* [DIRECTIONS]: Restate word for word the entries below, starting with the line with "- H3: piece" and continuing through the line with "pads the routed". Include both of those lines and no others.

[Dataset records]
######

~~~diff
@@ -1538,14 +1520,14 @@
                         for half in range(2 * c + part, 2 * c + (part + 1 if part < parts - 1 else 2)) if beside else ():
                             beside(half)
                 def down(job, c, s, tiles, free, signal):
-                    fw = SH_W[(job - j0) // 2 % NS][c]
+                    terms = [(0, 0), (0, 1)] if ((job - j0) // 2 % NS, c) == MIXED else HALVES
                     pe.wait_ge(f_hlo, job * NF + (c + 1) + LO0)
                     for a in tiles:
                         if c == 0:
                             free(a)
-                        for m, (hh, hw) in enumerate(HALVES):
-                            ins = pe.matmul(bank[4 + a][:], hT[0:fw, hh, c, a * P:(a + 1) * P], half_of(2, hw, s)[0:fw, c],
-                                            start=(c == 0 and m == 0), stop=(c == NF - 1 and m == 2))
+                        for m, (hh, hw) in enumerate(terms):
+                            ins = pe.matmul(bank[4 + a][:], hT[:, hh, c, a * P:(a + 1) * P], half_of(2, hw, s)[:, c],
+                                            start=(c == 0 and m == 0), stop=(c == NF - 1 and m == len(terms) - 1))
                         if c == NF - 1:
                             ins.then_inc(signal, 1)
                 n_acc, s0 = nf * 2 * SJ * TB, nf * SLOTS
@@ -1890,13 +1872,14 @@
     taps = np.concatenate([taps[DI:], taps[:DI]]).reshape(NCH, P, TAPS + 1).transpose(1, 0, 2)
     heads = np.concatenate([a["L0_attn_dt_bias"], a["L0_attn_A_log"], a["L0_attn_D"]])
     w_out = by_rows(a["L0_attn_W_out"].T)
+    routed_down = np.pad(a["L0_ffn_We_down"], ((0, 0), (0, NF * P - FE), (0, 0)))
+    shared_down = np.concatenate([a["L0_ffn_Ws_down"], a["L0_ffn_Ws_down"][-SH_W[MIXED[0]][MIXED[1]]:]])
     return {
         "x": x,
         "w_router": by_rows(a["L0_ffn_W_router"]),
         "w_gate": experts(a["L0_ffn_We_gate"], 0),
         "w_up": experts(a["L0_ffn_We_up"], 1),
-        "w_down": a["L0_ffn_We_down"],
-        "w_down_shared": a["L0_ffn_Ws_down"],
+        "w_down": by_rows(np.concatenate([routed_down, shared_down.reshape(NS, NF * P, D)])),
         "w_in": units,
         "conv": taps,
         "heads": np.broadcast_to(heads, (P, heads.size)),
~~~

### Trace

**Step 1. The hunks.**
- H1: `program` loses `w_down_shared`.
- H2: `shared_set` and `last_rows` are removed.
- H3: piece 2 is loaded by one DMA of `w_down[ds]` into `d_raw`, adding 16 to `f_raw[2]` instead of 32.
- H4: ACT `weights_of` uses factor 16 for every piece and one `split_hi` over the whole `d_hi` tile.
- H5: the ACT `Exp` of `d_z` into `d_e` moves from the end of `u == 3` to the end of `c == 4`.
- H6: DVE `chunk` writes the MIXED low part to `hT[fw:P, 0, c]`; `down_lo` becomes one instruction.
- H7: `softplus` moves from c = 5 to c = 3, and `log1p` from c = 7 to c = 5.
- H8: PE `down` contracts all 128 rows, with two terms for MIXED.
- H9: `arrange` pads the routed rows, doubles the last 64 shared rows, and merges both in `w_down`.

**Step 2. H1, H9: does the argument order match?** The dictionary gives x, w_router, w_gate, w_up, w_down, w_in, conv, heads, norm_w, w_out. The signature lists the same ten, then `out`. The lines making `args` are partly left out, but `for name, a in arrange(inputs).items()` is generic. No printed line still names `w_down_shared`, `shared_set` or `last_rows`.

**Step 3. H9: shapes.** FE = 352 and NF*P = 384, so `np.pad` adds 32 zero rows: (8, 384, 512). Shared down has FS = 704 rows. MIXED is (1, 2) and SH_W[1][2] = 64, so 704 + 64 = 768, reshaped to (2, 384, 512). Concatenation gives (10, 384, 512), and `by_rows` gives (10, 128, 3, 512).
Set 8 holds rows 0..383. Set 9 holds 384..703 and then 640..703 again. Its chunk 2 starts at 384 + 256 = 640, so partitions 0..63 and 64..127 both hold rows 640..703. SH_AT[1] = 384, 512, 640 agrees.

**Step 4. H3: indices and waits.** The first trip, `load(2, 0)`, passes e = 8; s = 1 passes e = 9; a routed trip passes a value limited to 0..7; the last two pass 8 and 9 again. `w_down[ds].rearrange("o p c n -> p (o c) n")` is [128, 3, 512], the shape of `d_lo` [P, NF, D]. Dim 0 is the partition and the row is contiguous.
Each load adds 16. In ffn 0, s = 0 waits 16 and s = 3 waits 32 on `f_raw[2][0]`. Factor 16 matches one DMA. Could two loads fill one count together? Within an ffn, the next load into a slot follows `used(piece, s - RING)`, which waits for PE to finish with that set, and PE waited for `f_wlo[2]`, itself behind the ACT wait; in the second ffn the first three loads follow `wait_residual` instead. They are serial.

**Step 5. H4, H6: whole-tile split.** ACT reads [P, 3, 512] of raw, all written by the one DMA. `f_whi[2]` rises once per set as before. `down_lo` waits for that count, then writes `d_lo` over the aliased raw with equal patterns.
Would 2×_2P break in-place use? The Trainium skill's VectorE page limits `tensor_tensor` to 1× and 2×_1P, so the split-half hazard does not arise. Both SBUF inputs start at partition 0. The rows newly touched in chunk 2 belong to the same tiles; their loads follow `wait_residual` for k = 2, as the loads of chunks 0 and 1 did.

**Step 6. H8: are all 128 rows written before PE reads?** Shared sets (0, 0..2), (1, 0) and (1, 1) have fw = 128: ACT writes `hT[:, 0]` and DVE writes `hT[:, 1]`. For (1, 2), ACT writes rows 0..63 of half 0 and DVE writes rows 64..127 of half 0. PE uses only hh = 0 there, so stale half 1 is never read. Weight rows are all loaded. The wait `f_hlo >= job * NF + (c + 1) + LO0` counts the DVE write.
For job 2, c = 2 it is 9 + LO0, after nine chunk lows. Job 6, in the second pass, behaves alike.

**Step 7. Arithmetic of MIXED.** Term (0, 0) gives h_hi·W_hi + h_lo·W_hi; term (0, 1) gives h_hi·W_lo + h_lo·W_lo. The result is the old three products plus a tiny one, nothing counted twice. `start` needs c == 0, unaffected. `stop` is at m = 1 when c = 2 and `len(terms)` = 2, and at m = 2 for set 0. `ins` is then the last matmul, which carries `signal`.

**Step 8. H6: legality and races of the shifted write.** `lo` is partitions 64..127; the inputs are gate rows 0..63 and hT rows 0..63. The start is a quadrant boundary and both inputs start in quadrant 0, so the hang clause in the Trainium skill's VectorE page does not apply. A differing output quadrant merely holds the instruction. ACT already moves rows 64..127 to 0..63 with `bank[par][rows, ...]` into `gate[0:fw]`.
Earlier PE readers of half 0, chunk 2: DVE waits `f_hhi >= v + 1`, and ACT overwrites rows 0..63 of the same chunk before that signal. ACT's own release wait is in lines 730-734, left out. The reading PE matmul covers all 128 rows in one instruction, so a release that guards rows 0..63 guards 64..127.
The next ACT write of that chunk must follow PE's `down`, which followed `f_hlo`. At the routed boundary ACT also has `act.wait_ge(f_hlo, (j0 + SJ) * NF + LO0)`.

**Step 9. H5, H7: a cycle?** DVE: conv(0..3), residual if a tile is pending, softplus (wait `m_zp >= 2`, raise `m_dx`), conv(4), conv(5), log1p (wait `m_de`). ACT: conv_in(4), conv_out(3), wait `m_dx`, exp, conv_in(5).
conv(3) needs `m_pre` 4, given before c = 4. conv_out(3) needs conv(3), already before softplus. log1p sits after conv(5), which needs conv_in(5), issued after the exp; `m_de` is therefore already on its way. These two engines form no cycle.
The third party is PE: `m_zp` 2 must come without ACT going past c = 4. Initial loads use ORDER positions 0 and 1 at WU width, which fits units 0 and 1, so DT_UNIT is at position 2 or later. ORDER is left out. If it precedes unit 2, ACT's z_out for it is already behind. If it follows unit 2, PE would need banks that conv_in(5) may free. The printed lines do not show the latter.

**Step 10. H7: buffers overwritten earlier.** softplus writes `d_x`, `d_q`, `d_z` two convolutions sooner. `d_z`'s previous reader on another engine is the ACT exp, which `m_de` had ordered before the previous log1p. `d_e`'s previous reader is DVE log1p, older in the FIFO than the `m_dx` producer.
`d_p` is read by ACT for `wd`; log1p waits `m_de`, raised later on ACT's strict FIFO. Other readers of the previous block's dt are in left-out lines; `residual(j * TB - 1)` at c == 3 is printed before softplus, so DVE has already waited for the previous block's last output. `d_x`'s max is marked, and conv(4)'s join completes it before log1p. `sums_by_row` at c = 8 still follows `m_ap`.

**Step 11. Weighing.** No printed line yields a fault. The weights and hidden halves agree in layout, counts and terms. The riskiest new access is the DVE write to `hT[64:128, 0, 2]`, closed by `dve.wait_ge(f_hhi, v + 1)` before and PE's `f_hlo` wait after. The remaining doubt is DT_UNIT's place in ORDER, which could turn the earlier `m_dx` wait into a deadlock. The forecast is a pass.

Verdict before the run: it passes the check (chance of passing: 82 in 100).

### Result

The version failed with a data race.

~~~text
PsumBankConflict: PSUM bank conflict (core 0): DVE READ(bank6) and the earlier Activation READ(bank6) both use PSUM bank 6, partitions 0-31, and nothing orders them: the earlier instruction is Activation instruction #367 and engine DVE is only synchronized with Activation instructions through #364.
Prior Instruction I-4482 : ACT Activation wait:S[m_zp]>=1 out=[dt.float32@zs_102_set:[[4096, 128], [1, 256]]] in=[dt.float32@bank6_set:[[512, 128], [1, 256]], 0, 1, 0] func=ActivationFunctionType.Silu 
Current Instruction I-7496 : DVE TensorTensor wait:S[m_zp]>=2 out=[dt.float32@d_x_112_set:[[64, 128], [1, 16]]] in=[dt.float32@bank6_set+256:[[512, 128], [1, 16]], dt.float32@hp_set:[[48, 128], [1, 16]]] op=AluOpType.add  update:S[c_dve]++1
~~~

######

* [SOLUTION BELOW]:
- H3: piece 2 is loaded by one DMA of `w_down[ds]` into `d_raw`, adding 16 to `f_raw[2]` instead of 32.
- H4: ACT `weights_of` uses factor 16 for every piece and one `split_hi` over the whole `d_hi` tile.
- H5: the ACT `Exp` of `d_z` into `d_e` moves from the end of `u == 3` to the end of `c == 4`.
- H6: DVE `chunk` writes the MIXED low part to `hT[fw:P, 0, c]`; `down_lo` becomes one instruction.
- H7: `softplus` moves from c = 5 to c = 3, and `log1p` from c = 7 to c = 5.
- H8: PE `down` contracts all 128 rows, with two terms for MIXED.
- H9: `arrange` pads the routed rows, doubles the last 64 shared rows, and merges both in `w_down`.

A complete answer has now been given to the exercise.